Chance aveva trovato il tesoro era sotterrato sotto a delle pietre messe a caso, lo aveva pensato subito che C'era qualcosa di strano in quelle pietre così le alzò tutte trovando una bisaccia di tela contenere una scatola piena di denaro.
L'afferrò cercando di arrivare in cima udì gli spari, corse di gran fretta trovando l'amico steso a terra a faccia in giù e il nemico ferito alla spalla "Fermo, allontanati da lui" Disse Chance- " Altrimenti?" rispose MCgregor con in mano la pistola, "Ti faccio fuori", scoppiò a ridere di nuovo si girò cercando di ucciderlo ma Chance fu più veloce sparandogli in testa " Te lo detto che ti avrei ucciso".
Raggiunse il suo amico chinandosi sulle ginocchia lo gito sul davanti cercando il foro d'entrata che non esisteva.

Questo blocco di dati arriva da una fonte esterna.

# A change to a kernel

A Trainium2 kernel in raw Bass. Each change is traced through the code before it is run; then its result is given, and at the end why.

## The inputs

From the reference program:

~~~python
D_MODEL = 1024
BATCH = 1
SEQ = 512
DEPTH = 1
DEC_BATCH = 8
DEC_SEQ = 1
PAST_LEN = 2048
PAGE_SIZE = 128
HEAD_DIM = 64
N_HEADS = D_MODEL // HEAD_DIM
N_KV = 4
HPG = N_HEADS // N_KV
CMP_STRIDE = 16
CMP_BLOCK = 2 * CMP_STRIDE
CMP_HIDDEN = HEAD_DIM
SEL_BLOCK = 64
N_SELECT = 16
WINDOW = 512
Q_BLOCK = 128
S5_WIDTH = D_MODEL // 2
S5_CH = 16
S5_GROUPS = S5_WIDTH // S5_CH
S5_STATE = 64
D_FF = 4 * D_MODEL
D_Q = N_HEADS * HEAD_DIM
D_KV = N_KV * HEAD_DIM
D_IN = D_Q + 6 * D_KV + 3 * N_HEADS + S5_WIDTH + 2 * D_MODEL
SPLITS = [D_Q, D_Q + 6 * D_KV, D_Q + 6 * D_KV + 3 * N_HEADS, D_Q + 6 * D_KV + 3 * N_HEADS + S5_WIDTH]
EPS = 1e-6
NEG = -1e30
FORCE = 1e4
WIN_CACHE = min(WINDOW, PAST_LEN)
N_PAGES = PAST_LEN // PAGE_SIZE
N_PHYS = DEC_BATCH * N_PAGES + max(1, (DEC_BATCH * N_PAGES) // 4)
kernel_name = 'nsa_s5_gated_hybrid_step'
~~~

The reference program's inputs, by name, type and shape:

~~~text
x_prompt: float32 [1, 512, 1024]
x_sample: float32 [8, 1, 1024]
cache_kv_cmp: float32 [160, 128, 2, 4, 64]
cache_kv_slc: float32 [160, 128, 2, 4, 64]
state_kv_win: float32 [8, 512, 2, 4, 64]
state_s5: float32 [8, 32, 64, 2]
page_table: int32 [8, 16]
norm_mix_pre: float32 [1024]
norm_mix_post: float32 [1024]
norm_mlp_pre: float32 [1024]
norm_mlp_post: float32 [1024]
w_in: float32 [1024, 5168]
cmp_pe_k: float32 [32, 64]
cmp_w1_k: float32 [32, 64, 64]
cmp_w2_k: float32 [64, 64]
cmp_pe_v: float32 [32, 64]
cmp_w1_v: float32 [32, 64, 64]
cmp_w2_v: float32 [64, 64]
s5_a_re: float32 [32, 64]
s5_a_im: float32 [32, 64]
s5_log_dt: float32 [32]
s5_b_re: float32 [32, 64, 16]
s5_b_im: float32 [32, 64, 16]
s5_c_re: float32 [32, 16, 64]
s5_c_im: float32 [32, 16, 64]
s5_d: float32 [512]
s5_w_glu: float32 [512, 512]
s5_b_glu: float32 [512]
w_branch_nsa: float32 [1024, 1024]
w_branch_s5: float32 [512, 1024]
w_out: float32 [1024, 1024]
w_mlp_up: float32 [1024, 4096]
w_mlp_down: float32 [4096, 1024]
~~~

lo toccò in vari punti e vide l'amuleto al suo collo, lo prese in mano vedendo che il proiettile si impiantò dentro, intanto si stava riprendendo aprendo gli occhi lentamente "Sono ancora vivo?" – Chance lo aiutò a sedersi "Certamente!" – "Che dolore al petto, sembra che qualcuno mi sia seduto sopra" si massaggiava il petto dolorante - "Qualcuno ti ama!... sembrerebbe un amuleto portafortuna" Dean lo mise sotto la camicia "Ho ricevuto una sorpresa dagli Apache".

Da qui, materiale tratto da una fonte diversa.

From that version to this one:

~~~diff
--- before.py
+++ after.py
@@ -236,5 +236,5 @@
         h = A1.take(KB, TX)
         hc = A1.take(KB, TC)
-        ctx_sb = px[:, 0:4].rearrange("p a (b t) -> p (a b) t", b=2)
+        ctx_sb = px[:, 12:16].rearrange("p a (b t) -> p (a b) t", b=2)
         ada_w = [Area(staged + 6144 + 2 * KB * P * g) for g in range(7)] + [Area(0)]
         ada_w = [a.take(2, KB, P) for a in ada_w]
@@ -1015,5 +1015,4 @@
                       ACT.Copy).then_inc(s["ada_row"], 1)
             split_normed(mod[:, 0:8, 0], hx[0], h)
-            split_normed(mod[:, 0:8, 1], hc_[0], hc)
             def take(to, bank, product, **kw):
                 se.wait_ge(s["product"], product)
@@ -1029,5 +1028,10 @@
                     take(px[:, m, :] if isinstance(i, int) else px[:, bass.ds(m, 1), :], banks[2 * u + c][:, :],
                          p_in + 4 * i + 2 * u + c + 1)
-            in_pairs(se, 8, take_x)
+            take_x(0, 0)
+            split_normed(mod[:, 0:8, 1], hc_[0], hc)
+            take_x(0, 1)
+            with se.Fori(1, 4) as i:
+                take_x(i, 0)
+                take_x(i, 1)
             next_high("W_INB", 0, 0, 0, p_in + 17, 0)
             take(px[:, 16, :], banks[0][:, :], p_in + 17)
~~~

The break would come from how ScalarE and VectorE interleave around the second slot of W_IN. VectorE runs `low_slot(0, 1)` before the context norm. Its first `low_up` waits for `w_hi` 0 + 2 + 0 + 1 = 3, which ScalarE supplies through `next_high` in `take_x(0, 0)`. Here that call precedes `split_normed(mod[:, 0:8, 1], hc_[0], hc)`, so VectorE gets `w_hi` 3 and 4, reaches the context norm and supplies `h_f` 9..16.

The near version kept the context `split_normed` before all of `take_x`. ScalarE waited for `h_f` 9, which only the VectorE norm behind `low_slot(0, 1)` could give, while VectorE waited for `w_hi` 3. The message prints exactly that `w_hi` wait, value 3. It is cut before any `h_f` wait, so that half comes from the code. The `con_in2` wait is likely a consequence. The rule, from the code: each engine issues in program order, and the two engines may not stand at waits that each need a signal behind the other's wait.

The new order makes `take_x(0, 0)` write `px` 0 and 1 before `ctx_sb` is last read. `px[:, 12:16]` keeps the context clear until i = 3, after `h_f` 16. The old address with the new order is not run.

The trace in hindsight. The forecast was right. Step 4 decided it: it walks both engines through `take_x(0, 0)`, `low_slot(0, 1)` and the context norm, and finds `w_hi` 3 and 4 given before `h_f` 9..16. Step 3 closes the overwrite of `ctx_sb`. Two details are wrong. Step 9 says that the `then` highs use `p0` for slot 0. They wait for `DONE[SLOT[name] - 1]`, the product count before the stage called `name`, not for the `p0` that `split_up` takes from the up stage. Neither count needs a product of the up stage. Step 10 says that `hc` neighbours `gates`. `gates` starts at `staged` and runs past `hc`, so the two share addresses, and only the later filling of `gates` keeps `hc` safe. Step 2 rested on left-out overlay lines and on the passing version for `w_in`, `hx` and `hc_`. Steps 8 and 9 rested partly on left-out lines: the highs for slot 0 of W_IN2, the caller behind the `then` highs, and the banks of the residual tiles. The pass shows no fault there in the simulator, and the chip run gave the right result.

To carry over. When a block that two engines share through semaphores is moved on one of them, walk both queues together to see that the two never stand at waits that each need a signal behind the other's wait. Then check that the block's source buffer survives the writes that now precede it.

"Ho quì una cosa per te" – "Hai trovato i soldi" – "Erano sotterrati da pietre in una rientranza".
Nel ritorno passarono da Amarillo con il denaro trovato, entrò in banca consegnando la scatola piena. Lo sceriffo Kelley lo vide arrivare trionfante "Questo è per voi" si rivolse al banchiere che lo guardò con occhi brillanti "Sono 20.000$. spero che riusciate a sistemare tutto". Uscì dalla banca fermandosi da Kelley che era in strada a mettere il naso "Hai perso la lingua?!" – "E dove sarebbe Paul MCgregor?" - "Steso a terra in cima alla montagna".
Chance cavalcò fino al confine dell' Arkansas. "E qui ci salutiamo, questo è il confine. Ora puoi proseguire da solo" – "Grazie amico, mi mancherà la tua compagnia". Sulla cima del crinale Kachada Iye che osserva dall'alto, Dean lo notò inchinando il capo in segno di saluto strinse la mano a Chance e continuò il suo viaggio.
Accarezzò la criniera dalla cavalla prendendo una mela rimanente dandola a lei "Ora siamo solo io e te Sandy, torniamo a casa".